Any polls taken after the storm and while millions of Americans' lives remain disrupted, he says, carry with them a very real potential for accuracy problems.

"We're into a really cataclysmic event," says Zukin, former president of the American Association of Public Opinion Research. "We don't know how many people are going to be affected and for how long."

Post-Sandy surveys, says Zukin, a Rutgers University political science and public policy professor, "are going to be really suspect."

Those living in the dozen states that declared Sandy-related states of emergency will be occupied for many days — if not weeks — waiting for power to be restored, cleaning up, clearing out and dealing with insurance companies.

What's not likely to be a priority, Zukin says, is answering the phone to take questions about who they plan to vote for in the tight presidential race.

That means that surveyors will be hard-pressed to contact enough people by landline and cellphones to find a representative sample — meaning enough respondents to give pollsters the information they need to produce an accurate analysis.

And in fact, at least three national presidential tracking polls were temporarily suspended because of the storm: Gallup, Investors Business Daily/TIPP, and Public Policy Polling.

NPR contacted Zukin before Sandy hit, intending to talk with him in general about how voters should assess the blizzard of polls that have accompanied the final weeks of the presidential campaign.

While we ended up talking about the Sandy effect, Zukin also provided a few guidelines for those trying to make sense of the surveys. Here's what he advises, including his Sandy analysis.

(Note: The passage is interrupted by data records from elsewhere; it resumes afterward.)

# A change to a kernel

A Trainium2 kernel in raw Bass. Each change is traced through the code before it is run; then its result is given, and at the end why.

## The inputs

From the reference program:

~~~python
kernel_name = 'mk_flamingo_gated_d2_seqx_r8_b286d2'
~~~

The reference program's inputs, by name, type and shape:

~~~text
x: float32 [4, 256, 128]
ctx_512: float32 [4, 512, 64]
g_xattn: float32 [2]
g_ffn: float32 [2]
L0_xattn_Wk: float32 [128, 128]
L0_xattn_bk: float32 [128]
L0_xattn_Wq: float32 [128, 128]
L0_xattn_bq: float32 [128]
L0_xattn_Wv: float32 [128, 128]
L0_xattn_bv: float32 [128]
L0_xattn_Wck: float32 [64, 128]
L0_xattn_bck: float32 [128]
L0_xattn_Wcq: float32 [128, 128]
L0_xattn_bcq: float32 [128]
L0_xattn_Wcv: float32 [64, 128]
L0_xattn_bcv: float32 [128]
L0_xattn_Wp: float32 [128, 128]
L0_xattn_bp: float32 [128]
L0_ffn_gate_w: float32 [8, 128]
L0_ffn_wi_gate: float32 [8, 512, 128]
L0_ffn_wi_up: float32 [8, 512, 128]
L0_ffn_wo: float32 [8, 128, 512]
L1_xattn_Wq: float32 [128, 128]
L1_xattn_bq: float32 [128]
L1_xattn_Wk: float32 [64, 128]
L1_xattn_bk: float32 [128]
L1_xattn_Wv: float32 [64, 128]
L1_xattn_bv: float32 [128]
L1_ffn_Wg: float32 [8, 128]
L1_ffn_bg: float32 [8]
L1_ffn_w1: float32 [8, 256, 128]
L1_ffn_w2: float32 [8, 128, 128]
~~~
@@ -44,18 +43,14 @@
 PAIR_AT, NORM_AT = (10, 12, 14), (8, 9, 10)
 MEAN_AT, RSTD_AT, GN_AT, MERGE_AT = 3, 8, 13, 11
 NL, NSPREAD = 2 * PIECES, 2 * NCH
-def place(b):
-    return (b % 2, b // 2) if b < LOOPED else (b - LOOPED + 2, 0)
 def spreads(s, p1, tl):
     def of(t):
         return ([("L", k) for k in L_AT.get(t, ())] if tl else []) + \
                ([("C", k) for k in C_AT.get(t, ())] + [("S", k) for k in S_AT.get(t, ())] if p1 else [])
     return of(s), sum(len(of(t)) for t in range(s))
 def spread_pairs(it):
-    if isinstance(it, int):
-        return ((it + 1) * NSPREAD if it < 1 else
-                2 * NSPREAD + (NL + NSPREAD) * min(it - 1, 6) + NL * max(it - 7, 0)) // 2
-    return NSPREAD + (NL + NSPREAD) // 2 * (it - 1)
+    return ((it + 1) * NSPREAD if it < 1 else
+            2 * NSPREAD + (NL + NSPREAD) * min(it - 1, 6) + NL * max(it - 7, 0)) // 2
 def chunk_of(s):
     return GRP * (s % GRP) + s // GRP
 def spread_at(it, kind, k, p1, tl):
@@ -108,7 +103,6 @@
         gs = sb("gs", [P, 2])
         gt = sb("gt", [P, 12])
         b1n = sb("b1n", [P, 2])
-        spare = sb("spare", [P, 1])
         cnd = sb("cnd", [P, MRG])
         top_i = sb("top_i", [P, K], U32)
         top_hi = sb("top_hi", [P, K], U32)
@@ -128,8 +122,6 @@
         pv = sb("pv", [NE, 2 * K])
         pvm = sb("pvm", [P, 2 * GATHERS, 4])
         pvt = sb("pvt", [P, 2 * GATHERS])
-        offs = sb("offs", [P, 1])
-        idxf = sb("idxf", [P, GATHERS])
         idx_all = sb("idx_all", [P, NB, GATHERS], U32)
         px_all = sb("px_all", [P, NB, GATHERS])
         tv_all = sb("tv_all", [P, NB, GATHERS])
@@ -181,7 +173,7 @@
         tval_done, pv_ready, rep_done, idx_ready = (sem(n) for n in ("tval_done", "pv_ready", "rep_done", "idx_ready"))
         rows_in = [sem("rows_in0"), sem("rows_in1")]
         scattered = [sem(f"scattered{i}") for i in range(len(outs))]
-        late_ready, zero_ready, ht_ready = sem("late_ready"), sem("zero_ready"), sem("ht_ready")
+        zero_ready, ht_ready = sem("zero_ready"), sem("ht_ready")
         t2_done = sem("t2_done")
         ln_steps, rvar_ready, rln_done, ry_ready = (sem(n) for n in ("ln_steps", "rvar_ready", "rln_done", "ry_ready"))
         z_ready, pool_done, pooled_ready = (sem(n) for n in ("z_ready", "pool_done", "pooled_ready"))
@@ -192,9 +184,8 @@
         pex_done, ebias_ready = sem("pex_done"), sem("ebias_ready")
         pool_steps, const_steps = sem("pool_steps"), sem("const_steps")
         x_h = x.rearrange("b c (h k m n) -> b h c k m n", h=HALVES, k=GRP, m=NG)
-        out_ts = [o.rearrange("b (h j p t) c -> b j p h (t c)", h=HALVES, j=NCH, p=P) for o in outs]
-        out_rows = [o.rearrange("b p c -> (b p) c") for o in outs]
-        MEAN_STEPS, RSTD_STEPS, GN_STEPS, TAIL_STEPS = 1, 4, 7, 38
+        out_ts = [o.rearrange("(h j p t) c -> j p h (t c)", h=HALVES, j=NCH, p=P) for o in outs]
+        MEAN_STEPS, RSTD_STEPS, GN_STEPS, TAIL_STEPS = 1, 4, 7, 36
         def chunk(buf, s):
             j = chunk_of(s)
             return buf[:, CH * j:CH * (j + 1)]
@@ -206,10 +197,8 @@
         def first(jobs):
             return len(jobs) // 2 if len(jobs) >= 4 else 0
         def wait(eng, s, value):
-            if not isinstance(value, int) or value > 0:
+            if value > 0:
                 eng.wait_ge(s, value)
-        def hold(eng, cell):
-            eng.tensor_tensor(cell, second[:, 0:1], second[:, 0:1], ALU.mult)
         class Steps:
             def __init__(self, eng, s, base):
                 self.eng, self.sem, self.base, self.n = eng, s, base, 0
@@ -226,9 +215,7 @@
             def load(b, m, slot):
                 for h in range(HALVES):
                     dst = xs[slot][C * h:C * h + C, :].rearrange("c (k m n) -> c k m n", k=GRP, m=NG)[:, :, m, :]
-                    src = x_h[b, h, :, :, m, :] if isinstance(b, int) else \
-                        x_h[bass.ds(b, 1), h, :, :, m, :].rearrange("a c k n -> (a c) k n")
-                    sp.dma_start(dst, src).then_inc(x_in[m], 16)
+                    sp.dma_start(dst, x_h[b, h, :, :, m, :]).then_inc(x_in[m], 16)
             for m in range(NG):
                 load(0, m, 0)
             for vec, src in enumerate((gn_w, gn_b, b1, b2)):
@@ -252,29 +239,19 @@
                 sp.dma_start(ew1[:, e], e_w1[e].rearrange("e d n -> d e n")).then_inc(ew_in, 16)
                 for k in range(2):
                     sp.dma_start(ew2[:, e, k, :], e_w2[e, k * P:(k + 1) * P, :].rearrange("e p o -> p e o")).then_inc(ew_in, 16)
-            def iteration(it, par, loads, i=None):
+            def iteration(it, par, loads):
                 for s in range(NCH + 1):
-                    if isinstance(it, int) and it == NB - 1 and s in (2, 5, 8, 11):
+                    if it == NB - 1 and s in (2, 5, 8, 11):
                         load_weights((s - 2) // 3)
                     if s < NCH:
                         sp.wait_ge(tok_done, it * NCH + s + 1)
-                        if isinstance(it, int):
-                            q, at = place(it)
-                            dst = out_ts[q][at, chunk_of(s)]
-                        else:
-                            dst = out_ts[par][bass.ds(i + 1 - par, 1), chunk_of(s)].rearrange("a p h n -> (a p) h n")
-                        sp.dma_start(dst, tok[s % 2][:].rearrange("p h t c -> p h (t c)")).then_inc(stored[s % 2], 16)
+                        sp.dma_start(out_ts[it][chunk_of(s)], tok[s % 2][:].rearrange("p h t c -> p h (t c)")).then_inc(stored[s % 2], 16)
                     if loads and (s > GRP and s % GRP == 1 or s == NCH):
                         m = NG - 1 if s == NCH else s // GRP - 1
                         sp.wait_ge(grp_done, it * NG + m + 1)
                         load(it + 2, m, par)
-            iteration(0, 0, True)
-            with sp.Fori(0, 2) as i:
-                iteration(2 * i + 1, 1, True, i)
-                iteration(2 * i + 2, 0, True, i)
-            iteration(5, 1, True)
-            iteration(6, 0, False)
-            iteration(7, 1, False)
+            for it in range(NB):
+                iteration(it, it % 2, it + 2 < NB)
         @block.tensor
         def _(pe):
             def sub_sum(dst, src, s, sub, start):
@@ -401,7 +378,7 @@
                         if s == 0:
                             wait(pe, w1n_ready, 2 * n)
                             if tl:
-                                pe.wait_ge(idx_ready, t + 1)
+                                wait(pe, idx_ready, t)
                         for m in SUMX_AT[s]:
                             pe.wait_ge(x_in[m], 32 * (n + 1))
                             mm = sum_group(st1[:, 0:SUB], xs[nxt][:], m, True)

1.) Don't compare anything pre-storm and post-storm. Anywhere from 10 to 15 percent of the country will be missing from polls for awhile as they try to get back to their regular lives. If the polls show what appears to be a pre- and post-Sandy change, it will be unclear if conditions have actually changed, or if what's changed is surveyors' ability to find people and have them respond in adequate numbers.

2.) Don't trust robocall polls that don't include cellphones. Federal law prohibits automated calling of cellphones, so pollsters who use landline robocalls should also be hand-calling cellphone users. Thirty percent of American adults use cellphones exclusively, and not sampling them will skew results in favor of people who are older, white and more conservative. For a sample of 1,000 people to be representative, about 300 of those contacted should be cellphone users.

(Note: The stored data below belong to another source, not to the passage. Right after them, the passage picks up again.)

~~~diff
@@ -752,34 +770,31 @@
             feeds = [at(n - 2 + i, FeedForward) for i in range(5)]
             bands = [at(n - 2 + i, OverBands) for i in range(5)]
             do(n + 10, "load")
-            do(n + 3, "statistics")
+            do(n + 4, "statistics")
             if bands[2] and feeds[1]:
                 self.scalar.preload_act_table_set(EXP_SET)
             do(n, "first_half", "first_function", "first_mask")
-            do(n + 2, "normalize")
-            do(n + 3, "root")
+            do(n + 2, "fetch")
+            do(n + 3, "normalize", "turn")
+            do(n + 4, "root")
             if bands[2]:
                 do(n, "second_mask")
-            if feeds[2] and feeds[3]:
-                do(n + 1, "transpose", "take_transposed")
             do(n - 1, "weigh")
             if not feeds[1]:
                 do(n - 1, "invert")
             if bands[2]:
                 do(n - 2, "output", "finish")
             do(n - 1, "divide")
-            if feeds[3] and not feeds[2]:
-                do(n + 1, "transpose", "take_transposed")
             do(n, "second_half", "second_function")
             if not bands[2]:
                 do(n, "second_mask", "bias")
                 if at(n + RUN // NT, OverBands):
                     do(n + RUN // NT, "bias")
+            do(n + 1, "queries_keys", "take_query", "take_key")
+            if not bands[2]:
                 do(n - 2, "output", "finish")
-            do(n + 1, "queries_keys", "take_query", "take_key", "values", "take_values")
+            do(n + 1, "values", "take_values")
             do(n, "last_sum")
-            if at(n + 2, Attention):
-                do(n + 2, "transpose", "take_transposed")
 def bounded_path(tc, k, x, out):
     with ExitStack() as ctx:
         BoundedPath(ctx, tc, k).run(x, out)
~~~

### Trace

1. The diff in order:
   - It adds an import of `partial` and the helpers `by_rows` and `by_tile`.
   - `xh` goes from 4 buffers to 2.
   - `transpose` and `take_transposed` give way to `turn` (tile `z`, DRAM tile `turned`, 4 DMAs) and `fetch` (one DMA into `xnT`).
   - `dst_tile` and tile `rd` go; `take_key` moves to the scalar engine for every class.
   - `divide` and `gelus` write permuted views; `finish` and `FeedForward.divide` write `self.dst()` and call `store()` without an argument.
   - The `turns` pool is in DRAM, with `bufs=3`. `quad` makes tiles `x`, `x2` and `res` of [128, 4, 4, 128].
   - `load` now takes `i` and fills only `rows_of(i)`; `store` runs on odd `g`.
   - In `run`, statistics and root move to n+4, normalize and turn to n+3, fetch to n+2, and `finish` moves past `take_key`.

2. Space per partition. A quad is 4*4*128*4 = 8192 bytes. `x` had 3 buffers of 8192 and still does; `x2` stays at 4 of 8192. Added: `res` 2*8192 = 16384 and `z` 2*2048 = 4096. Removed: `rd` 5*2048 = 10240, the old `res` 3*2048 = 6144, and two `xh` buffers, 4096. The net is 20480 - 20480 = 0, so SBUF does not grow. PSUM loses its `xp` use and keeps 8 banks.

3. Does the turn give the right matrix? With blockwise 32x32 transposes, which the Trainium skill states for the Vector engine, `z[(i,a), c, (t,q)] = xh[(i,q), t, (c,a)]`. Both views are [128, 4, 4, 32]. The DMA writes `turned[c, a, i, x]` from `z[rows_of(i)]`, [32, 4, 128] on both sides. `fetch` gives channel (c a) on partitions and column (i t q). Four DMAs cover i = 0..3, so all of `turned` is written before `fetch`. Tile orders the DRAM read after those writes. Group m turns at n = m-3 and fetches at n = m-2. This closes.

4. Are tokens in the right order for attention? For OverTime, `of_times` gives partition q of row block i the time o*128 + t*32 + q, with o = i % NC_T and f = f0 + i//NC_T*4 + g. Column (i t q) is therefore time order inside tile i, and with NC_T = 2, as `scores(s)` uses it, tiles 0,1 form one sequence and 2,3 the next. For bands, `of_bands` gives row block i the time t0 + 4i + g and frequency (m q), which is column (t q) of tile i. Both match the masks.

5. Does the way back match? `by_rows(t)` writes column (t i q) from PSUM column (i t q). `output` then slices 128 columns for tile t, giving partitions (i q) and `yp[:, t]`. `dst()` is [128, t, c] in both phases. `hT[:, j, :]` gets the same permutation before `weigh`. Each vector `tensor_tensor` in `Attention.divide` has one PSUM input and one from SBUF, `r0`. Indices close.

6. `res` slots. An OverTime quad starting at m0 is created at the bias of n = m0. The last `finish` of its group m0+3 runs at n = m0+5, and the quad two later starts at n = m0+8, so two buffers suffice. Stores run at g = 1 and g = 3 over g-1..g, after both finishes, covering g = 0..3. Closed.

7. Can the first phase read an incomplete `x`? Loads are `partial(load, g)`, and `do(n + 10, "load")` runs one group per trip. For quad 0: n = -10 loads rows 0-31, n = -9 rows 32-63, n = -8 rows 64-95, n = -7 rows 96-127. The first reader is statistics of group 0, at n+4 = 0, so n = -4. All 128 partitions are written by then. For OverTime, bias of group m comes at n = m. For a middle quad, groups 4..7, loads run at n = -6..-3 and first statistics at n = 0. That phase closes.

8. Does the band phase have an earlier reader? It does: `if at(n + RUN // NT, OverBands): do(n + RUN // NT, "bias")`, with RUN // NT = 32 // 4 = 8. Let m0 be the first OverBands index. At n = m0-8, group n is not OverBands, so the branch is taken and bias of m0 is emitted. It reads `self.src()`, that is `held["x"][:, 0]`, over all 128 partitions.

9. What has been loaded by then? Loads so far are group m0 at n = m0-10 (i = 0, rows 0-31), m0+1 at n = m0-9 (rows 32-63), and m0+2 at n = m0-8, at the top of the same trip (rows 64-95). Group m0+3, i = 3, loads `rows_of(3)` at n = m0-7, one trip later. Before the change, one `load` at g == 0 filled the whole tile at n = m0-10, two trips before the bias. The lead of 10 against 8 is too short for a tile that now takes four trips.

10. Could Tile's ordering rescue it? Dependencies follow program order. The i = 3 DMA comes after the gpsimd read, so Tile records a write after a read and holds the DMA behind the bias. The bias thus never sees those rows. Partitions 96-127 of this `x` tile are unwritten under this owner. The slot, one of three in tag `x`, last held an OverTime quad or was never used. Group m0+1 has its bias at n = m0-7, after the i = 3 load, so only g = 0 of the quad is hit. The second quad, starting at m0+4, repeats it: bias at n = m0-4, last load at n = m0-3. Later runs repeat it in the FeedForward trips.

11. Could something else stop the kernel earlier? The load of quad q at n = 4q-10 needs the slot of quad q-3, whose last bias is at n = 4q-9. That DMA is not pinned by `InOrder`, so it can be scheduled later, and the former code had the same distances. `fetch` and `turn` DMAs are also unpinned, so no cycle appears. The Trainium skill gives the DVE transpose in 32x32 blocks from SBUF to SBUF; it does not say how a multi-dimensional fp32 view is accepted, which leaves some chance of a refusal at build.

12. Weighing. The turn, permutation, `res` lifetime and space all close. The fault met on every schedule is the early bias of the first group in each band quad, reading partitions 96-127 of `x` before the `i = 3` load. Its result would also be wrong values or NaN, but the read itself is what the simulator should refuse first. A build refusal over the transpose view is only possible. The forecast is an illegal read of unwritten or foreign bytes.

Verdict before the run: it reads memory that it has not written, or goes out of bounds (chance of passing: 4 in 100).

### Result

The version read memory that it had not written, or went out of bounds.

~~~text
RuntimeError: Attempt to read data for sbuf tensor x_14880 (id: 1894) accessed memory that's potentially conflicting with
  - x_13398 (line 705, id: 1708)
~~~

3.) Don't compare polls done by different people or organizations. Every pollster uses different formulas to take survey results. Pollsters employ different methods of asking and ordering their questions, and use different tools (the U.S. Census, voter lists, for example) to "weight" their field results and come up with what they have determined is a representative sample. You're better off comparing over-time polls conducted by the same person or organization to detect legitimate trends.

4.) Look at the average of polls like the one maintained by Real Clear Politics. Its average of polls in both 2004 and 2008 were quite close to the final results.

But with Sandy wreaking havoc on land and in the polling world, the only remaining survey with any veracity may be the one on Nov. 6.